ECLI:NL:RBDHA:2022:6340
Rechtbank Den Haag
- Eerste aanleg - enkelvoudig
- Rechtspraak.nl
Afwijzing verzoek om voorlopige voorziening in vreemdelingenzaak met betrekking tot verblijfsdocument op grond van het Terugtrekkingsakkoord
In deze zaak heeft de voorzieningenrechter van de Rechtbank Den Haag op 27 juni 2022 uitspraak gedaan in een verzoek om een voorlopige voorziening. De verzoeker, een Britse burger, had een aanvraag ingediend voor de verlening van een verblijfsdocument voor bepaalde tijd op basis van artikel 18 en 19 van het Terugtrekkingsakkoord.
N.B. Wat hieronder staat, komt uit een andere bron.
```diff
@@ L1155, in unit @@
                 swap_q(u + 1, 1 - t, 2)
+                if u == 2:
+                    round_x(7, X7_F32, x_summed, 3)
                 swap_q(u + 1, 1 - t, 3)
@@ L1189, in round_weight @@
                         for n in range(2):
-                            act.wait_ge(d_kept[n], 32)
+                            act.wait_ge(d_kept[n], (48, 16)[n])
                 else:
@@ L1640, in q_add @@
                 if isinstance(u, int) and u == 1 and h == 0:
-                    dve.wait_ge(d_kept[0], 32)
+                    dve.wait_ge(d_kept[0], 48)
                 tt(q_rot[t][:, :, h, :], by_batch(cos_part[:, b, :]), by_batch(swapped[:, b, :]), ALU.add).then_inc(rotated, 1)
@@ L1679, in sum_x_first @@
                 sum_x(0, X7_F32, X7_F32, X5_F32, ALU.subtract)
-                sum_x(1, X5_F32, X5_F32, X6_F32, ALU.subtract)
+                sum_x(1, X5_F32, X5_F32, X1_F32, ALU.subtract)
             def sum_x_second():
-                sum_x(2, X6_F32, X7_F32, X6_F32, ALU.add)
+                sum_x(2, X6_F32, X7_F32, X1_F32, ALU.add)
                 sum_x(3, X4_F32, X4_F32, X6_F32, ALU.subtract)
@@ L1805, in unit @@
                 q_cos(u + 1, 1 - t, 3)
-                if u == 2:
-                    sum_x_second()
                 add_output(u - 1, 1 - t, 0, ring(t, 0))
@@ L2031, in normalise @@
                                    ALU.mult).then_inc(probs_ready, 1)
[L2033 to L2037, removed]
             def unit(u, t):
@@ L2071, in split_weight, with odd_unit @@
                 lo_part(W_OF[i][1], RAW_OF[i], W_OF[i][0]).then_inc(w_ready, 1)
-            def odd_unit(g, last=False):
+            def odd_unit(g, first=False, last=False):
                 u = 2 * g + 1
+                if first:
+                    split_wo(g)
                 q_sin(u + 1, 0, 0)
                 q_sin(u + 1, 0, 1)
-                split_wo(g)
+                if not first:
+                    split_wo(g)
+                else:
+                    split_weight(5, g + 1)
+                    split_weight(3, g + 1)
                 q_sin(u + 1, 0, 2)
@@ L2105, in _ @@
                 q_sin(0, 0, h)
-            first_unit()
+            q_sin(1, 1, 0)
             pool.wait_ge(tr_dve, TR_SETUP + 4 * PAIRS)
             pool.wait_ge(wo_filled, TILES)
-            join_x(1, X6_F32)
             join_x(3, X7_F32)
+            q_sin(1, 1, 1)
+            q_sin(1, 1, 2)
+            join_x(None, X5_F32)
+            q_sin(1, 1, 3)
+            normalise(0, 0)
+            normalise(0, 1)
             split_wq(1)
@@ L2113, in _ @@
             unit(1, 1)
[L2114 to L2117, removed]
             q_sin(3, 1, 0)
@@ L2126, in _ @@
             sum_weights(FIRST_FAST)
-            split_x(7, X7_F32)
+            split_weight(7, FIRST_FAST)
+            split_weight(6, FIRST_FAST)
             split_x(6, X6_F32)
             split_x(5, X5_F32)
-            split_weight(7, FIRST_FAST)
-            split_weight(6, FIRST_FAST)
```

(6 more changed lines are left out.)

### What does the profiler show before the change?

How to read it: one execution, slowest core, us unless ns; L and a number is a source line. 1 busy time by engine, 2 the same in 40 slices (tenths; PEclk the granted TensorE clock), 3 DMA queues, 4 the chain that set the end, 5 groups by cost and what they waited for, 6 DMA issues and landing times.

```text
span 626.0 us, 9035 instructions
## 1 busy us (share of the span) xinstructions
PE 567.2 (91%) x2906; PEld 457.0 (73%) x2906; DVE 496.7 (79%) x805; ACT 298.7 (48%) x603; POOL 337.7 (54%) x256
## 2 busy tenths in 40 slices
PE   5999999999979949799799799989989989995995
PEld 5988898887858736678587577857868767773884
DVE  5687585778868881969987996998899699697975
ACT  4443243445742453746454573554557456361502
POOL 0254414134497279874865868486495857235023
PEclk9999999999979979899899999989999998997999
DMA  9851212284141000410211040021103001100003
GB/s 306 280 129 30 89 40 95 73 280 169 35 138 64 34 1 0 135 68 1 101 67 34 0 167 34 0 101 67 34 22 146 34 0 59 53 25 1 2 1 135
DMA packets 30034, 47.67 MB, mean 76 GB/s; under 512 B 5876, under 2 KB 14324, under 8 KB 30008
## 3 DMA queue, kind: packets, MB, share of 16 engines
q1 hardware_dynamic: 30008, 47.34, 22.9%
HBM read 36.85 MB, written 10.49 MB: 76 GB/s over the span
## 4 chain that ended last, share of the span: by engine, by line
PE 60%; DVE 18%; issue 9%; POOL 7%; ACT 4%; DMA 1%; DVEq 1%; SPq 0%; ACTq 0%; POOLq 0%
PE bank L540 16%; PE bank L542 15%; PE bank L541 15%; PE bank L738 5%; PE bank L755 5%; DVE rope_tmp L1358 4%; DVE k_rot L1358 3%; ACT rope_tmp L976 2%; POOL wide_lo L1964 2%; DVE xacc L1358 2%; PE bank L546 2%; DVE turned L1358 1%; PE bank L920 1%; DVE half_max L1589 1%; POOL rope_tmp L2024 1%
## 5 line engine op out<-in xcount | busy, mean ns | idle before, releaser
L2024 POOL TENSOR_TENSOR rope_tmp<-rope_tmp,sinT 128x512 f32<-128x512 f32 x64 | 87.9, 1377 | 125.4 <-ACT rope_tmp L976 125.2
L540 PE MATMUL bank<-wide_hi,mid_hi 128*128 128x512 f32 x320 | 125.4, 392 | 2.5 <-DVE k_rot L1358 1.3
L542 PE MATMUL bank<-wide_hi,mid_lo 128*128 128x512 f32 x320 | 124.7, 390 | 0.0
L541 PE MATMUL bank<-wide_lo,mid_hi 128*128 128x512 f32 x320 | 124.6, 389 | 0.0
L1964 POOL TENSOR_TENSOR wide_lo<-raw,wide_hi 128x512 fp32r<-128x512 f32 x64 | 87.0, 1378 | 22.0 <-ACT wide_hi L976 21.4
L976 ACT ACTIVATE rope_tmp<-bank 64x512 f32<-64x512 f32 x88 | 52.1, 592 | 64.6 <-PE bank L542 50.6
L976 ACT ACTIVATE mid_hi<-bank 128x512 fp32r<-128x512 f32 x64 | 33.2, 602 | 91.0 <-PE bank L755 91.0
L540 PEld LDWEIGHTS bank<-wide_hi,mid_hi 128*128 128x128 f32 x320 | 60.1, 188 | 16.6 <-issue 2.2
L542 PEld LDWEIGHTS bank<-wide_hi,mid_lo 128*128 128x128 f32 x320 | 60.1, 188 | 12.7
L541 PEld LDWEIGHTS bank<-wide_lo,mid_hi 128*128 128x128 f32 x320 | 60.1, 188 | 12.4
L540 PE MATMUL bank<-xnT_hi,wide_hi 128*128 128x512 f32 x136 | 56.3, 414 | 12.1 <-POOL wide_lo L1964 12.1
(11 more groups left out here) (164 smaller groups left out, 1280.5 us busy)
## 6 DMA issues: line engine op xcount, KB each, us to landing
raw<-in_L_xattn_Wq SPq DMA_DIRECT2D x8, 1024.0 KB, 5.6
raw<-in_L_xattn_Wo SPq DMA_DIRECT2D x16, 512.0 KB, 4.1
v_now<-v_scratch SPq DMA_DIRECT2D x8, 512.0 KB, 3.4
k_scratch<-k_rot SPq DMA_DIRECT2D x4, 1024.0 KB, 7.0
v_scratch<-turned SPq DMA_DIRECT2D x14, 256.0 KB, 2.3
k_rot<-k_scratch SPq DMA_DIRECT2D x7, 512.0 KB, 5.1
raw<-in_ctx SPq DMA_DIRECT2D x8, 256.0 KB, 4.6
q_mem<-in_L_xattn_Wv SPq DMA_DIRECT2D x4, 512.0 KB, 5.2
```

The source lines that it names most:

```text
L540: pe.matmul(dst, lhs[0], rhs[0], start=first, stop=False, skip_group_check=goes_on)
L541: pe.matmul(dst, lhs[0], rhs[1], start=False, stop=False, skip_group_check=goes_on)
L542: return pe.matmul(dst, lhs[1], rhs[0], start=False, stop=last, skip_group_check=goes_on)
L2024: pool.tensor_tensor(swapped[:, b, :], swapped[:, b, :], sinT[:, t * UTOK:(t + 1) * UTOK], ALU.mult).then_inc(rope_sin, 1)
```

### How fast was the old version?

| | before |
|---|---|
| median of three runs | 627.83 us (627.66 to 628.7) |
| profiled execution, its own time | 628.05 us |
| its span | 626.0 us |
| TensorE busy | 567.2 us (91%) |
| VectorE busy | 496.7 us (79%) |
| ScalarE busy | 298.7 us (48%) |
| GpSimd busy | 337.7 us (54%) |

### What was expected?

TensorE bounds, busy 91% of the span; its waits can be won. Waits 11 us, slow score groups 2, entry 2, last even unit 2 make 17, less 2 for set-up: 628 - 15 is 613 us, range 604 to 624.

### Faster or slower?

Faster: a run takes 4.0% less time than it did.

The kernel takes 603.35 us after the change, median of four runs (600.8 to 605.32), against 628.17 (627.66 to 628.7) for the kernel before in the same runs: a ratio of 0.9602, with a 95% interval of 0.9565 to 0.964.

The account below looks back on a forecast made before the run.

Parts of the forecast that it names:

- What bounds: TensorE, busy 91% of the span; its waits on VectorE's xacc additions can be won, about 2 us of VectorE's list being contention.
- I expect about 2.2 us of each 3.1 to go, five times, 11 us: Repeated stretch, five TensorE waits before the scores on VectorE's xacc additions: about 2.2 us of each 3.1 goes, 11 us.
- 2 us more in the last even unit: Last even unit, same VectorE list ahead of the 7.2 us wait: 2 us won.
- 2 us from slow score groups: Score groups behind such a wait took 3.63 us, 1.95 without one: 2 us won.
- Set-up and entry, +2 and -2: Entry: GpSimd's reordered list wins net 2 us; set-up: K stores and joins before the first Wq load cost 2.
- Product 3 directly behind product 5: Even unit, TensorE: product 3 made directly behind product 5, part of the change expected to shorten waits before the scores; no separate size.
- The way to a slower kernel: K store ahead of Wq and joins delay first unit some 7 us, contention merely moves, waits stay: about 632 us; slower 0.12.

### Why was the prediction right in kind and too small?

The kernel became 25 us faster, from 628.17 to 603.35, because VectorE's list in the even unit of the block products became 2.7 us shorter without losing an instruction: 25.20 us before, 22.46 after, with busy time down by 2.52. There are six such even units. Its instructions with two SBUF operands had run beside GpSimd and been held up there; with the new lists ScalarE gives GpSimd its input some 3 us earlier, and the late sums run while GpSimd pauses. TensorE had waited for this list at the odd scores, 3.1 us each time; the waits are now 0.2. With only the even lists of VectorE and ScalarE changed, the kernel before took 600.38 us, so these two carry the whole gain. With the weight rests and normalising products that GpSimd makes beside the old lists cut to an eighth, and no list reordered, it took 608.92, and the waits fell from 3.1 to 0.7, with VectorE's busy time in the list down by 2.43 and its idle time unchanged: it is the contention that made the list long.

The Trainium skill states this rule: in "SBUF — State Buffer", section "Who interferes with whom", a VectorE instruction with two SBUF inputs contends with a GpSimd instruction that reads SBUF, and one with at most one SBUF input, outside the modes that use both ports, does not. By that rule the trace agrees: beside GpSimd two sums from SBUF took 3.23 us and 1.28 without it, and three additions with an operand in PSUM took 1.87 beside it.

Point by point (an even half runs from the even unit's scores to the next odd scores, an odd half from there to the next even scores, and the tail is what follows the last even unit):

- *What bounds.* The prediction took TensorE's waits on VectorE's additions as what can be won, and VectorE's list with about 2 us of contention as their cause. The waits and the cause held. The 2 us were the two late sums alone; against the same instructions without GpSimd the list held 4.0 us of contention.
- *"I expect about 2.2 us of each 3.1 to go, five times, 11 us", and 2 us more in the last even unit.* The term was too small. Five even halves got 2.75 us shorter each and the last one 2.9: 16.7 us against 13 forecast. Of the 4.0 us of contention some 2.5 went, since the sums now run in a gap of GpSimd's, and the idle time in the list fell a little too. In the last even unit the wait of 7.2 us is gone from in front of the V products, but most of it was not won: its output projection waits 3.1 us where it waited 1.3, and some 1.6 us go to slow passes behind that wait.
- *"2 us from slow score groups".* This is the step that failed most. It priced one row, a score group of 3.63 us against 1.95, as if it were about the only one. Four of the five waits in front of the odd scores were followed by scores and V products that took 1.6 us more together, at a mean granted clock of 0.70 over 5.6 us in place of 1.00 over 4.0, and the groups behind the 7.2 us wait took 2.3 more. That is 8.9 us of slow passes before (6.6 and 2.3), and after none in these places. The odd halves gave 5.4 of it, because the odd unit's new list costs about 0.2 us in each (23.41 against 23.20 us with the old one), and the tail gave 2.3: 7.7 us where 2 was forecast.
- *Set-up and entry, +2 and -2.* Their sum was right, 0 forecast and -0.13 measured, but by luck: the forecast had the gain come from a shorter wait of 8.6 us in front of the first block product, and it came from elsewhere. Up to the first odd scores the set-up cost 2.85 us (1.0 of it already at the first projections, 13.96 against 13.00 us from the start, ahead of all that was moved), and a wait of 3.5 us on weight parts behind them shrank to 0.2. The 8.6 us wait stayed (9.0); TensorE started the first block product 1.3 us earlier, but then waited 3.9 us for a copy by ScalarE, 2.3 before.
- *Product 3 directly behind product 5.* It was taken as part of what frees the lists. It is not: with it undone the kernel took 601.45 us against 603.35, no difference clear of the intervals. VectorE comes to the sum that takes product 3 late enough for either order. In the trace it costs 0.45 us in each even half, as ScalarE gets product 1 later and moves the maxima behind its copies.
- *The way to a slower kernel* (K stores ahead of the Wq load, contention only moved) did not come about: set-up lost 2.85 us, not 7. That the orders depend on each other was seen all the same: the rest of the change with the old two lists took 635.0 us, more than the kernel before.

Deze aanvraag werd door de staatssecretaris van Justitie en Veiligheid afgewezen in een besluit van 25 november 2021. Het daartegen ingediende bezwaar werd ongegrond verklaard in een besluit van 2 februari 2022, waartegen de verzoeker beroep instelde.
De voorzieningenrechter heeft het verzoek om een voorlopige voorziening beoordeeld op basis van de artikelen 8:81 en 8:83 van de Algemene wet bestuursrecht (Awb). De rechter oordeelde dat er geen aanleiding was om de gevraagde voorziening te treffen, aangezien er op dezelfde dag uitspraak was gedaan op het beroep dat aan het verzoek om voorlopige voorziening ten grondslag lag. Het verzoek werd als kennelijk ongegrond afgewezen. Tevens werd er geen proceskostenveroordeling opgelegd, omdat hiervoor geen aanleiding bestond.
De uitspraak is gedaan door mr. K.M. de Jager, in aanwezigheid van mr. J. de Winter als griffier, en is openbaar gemaakt via een geanonimiseerde publicatie op de website van de rechtspraak. Tegen deze uitspraak staat geen hoger beroep of verzet open.